Each line of the material, from the first through the one containing "3][:, 0:D]).then_inc(wh_out, 1)", is to be written out exactly.

── Supplied records

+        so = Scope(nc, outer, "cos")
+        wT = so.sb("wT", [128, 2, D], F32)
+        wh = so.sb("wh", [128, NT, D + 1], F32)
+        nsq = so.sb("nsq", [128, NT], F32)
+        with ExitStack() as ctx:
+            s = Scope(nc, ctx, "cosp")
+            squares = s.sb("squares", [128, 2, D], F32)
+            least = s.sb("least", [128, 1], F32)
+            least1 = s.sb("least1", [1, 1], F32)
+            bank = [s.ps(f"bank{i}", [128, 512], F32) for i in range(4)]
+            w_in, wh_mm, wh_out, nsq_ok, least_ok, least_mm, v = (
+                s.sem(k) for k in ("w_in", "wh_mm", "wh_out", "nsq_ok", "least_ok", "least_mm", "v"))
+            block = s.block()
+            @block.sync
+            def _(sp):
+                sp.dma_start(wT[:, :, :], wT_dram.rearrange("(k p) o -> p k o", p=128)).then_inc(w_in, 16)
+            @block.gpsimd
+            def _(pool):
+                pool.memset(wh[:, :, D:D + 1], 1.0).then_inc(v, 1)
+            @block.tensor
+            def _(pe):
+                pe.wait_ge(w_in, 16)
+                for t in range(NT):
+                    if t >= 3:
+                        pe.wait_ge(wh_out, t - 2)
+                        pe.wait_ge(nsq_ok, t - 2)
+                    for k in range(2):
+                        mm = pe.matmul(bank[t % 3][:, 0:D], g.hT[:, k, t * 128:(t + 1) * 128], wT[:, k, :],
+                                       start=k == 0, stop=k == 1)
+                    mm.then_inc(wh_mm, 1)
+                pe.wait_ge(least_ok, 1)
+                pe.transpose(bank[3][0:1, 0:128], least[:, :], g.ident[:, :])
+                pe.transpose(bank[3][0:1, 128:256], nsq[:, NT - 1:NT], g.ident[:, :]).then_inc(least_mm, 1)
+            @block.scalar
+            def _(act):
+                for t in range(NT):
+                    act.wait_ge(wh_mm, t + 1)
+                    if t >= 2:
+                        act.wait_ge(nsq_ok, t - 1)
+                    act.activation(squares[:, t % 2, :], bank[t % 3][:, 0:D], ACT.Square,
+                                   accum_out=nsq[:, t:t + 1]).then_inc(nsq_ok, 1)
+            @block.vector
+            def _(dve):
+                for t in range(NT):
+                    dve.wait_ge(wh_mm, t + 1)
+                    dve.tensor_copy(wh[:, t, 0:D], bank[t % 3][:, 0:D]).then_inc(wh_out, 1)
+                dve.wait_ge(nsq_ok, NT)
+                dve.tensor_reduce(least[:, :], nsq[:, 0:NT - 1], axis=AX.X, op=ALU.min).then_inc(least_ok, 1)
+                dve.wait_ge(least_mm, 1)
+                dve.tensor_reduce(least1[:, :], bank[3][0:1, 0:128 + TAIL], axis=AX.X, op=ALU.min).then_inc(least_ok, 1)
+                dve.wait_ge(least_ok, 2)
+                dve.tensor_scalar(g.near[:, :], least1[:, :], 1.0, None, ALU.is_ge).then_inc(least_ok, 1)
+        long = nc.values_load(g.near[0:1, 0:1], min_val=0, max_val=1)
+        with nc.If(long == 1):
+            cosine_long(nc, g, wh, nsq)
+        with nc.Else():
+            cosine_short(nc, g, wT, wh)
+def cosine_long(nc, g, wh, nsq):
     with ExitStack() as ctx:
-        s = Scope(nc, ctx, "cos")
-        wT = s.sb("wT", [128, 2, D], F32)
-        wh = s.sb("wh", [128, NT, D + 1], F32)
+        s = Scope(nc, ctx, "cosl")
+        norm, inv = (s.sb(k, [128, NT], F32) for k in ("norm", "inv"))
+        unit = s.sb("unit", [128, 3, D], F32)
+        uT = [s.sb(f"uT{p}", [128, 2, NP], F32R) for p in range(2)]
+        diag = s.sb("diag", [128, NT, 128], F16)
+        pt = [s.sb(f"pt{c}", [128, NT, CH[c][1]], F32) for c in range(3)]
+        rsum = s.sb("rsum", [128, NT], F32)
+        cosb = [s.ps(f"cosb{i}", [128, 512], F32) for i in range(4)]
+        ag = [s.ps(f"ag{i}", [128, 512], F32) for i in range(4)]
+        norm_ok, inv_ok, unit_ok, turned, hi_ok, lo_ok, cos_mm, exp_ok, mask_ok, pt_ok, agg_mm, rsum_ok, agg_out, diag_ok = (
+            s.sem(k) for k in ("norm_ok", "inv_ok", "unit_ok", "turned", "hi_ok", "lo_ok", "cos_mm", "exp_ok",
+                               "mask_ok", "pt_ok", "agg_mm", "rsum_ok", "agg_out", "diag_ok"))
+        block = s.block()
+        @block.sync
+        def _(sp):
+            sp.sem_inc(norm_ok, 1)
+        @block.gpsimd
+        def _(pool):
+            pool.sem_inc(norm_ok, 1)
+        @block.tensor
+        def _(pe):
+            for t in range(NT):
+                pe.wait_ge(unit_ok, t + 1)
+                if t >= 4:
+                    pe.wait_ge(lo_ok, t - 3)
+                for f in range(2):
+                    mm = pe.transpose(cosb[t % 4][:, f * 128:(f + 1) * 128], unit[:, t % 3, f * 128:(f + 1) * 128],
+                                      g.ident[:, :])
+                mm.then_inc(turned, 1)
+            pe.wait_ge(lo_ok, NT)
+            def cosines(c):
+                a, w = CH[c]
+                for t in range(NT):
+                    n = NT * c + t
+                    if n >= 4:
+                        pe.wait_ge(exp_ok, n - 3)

────

(Response to this exercise)
+        so = Scope(nc, outer, "cos")
+        wT = so.sb("wT", [128, 2, D], F32)
+        wh = so.sb("wh", [128, NT, D + 1], F32)
+        nsq = so.sb("nsq", [128, NT], F32)
+        with ExitStack() as ctx:
+            s = Scope(nc, ctx, "cosp")
+            squares = s.sb("squares", [128, 2, D], F32)
+            least = s.sb("least", [128, 1], F32)
+            least1 = s.sb("least1", [1, 1], F32)
+            bank = [s.ps(f"bank{i}", [128, 512], F32) for i in range(4)]
+            w_in, wh_mm, wh_out, nsq_ok, least_ok, least_mm, v = (
+                s.sem(k) for k in ("w_in", "wh_mm", "wh_out", "nsq_ok", "least_ok", "least_mm", "v"))
+            block = s.block()
+            @block.sync
+            def _(sp):
+                sp.dma_start(wT[:, :, :], wT_dram.rearrange("(k p) o -> p k o", p=128)).then_inc(w_in, 16)
+            @block.gpsimd
+            def _(pool):
+                pool.memset(wh[:, :, D:D + 1], 1.0).then_inc(v, 1)
+            @block.tensor
+            def _(pe):
+                pe.wait_ge(w_in, 16)
+                for t in range(NT):
+                    if t >= 3:
+                        pe.wait_ge(wh_out, t - 2)
+                        pe.wait_ge(nsq_ok, t - 2)
+                    for k in range(2):
+                        mm = pe.matmul(bank[t % 3][:, 0:D], g.hT[:, k, t * 128:(t + 1) * 128], wT[:, k, :],
+                                       start=k == 0, stop=k == 1)
+                    mm.then_inc(wh_mm, 1)
+                pe.wait_ge(least_ok, 1)
+                pe.transpose(bank[3][0:1, 0:128], least[:, :], g.ident[:, :])
+                pe.transpose(bank[3][0:1, 128:256], nsq[:, NT - 1:NT], g.ident[:, :]).then_inc(least_mm, 1)
+            @block.scalar
+            def _(act):
+                for t in range(NT):
+                    act.wait_ge(wh_mm, t + 1)
+                    if t >= 2:
+                        act.wait_ge(nsq_ok, t - 1)
+                    act.activation(squares[:, t % 2, :], bank[t % 3][:, 0:D], ACT.Square,
+                                   accum_out=nsq[:, t:t + 1]).then_inc(nsq_ok, 1)
+            @block.vector
+            def _(dve):
+                for t in range(NT):
+                    dve.wait_ge(wh_mm, t + 1)
+                    dve.tensor_copy(wh[:, t, 0:D], bank[t % 3][:, 0:D]).then_inc(wh_out, 1)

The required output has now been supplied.